Obama can’t avoid such considerations, of course. He needs to cultivate his congressional relationships, avoid alienating allies where possible, and rely on people he trusts. President No Drama doesn’t want a Cabinet full of undisciplined prima donnas. But it makes sense for Obama to give greater weight to intellectual acumen and subject-specific knowledge than his recent predecessors have, both because of the depth of the problems he faces and because of his own style as a thinker and a decision-maker. Bush, whose ego was threatened by any outburst of excellence in his vicinity, politicized all policymaking and centralized it in the White House. Obama, happily, has the opposite tendencies. He is intellectually confident, enjoys engaging with ideas, and inclines to pragmatism rather than partisanship. He can handle a Lincolnesque “Team of Rivals” or a FDR-style brain trust. And he’s going to need one.

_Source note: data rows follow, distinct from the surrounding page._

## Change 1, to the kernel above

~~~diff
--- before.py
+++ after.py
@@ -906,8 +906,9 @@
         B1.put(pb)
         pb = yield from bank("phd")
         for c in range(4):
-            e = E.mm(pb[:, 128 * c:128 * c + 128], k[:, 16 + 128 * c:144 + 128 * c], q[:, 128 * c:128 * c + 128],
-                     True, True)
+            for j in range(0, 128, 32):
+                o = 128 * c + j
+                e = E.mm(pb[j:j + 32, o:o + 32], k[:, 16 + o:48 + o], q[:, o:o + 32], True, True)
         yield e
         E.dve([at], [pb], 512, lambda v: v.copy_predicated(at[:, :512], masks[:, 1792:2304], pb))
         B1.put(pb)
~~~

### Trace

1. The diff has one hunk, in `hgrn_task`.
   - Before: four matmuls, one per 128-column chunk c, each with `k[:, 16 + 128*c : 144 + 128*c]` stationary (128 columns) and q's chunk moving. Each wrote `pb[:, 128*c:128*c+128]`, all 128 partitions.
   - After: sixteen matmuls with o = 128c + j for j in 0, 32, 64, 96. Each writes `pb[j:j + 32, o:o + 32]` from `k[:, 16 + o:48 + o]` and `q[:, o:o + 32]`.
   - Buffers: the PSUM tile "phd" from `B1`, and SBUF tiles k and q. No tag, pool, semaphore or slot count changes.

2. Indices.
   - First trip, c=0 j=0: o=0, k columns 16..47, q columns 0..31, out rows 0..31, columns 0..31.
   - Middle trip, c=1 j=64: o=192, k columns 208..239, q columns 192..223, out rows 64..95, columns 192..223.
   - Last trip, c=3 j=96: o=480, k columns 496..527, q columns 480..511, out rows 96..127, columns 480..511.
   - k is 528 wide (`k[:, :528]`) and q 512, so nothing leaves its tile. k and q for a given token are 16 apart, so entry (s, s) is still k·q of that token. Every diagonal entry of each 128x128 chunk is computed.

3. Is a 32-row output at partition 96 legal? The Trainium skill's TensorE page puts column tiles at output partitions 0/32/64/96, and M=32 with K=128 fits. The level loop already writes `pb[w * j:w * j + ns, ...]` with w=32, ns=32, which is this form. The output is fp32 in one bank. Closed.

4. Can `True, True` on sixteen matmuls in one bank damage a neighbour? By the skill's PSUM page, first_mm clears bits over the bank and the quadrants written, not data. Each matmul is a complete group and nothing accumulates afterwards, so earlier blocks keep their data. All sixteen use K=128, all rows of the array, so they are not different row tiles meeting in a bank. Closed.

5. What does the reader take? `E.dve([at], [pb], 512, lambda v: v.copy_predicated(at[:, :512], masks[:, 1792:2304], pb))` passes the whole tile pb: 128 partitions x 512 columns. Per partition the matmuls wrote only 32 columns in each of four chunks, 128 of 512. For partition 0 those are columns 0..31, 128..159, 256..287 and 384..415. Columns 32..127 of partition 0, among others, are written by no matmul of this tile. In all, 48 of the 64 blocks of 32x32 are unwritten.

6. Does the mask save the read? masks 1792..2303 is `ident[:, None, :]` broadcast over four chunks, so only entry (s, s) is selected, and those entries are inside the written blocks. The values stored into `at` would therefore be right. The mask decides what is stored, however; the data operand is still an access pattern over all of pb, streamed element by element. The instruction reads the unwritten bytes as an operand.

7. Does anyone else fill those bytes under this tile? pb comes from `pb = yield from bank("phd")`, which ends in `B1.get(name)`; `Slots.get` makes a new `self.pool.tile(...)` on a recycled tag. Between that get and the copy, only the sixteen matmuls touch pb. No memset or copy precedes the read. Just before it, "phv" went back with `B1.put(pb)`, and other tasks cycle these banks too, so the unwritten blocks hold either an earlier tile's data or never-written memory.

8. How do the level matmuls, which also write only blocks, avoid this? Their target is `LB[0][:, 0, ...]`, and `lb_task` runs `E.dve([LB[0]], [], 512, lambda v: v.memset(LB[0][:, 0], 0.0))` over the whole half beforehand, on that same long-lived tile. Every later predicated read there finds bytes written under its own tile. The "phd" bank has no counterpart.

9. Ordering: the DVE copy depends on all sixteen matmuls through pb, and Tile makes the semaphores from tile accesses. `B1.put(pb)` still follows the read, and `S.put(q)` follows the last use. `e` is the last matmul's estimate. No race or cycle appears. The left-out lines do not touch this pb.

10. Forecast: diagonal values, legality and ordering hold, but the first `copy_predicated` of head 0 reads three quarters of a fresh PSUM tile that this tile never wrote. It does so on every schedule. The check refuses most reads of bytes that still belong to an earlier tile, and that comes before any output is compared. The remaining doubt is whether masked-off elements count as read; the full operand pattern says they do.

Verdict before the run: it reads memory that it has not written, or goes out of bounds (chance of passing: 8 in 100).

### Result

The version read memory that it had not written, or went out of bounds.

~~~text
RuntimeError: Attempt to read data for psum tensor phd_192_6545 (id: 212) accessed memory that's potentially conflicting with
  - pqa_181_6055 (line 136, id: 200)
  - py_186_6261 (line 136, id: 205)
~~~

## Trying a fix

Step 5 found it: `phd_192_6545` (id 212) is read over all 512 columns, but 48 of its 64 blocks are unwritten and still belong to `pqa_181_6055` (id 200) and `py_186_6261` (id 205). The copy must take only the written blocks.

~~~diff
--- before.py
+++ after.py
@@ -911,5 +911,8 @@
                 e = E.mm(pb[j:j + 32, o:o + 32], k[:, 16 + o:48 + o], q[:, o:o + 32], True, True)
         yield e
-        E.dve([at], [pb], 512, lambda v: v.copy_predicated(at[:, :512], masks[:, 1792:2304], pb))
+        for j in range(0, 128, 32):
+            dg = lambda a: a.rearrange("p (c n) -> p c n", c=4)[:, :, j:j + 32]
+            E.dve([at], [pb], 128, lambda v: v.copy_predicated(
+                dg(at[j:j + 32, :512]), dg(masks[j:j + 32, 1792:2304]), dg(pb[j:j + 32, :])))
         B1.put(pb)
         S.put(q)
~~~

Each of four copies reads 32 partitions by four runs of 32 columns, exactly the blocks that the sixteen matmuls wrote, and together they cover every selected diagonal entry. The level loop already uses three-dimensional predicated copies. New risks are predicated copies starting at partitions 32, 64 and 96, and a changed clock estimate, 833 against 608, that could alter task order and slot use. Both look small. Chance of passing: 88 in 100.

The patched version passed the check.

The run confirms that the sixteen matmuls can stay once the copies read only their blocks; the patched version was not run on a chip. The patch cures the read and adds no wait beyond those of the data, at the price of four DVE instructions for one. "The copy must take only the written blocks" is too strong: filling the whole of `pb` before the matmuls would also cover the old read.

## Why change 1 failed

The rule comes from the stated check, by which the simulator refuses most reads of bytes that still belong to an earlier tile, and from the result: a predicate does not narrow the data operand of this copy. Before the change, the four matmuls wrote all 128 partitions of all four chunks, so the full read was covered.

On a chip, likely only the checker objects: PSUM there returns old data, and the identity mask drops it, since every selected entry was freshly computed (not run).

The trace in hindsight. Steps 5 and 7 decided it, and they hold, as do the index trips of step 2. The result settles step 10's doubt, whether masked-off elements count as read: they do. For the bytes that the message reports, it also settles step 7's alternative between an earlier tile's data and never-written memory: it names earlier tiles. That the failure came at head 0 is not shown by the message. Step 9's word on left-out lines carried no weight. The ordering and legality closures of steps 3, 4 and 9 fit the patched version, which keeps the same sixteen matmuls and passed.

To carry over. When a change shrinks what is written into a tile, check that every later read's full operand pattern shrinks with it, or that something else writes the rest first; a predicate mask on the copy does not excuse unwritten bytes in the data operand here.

The issue starts at the Treasury Department, where the best choice would be former Clinton Treasury Secretary Lawrence Summers. Summers is the outstanding international economist of his generation, someone whose brilliance is immediately evident in any conversation. I happened to run into him at a dinner in New York a couple of days after Lehman Bros. was allowed to collapse. Summers analyzed the situation, which he said had suddenly become far more dangerous, with a clarity I haven’t heard from anyone else since. He explained that it was simultaneously a crisis of liquidity, solvency, and confidence and that the government would ultimately have to inject capital into financial institutions and not just buy up distressed assets. It took Treasury Secretary Hank Paulson another three weeks, a defeat in Congress, and a jump-start from Gordon Brown to find his way to a similar conclusion.
Summers can also be arrogant and politically incorrect. He sometimes does a poor job hiding his contempt for lesser intellects and loves to play the intellectual provocateur. Socially, he can be a bit autistic. But these are the defects of a superior mind, and they are a small price to pay for getting the person most likely to maximize our chances of avoiding a full-scale global depression. To say that Summers is the best person for the job of treasury secretary is no knock on others frequently mentioned, including New York Federal Reserve President Timothy Geithner and New Jersey Gov. Jon Corzine, both of whom are highly qualified. But if chosen, the first thing either of them would do is call Summers for advice.
It’s a similar story at the State Department, where the Great Mentioner has dropped a number of plausible names, including those of Hillary Clinton and John Kerry. Either would be a good choice, if it didn’t mean passing over the person they both get their best foreign policy advice from, Richard Holbrooke. Holbrooke dominates the field like no one else on the Democratic side. He has a quick and supple mind, understands all the issues, knows the leaders, and has a proven record as a diplomat and peacemaker. At Dayton, Holbrooke single-handedly ended the war in Bosnia by sheer force of personality.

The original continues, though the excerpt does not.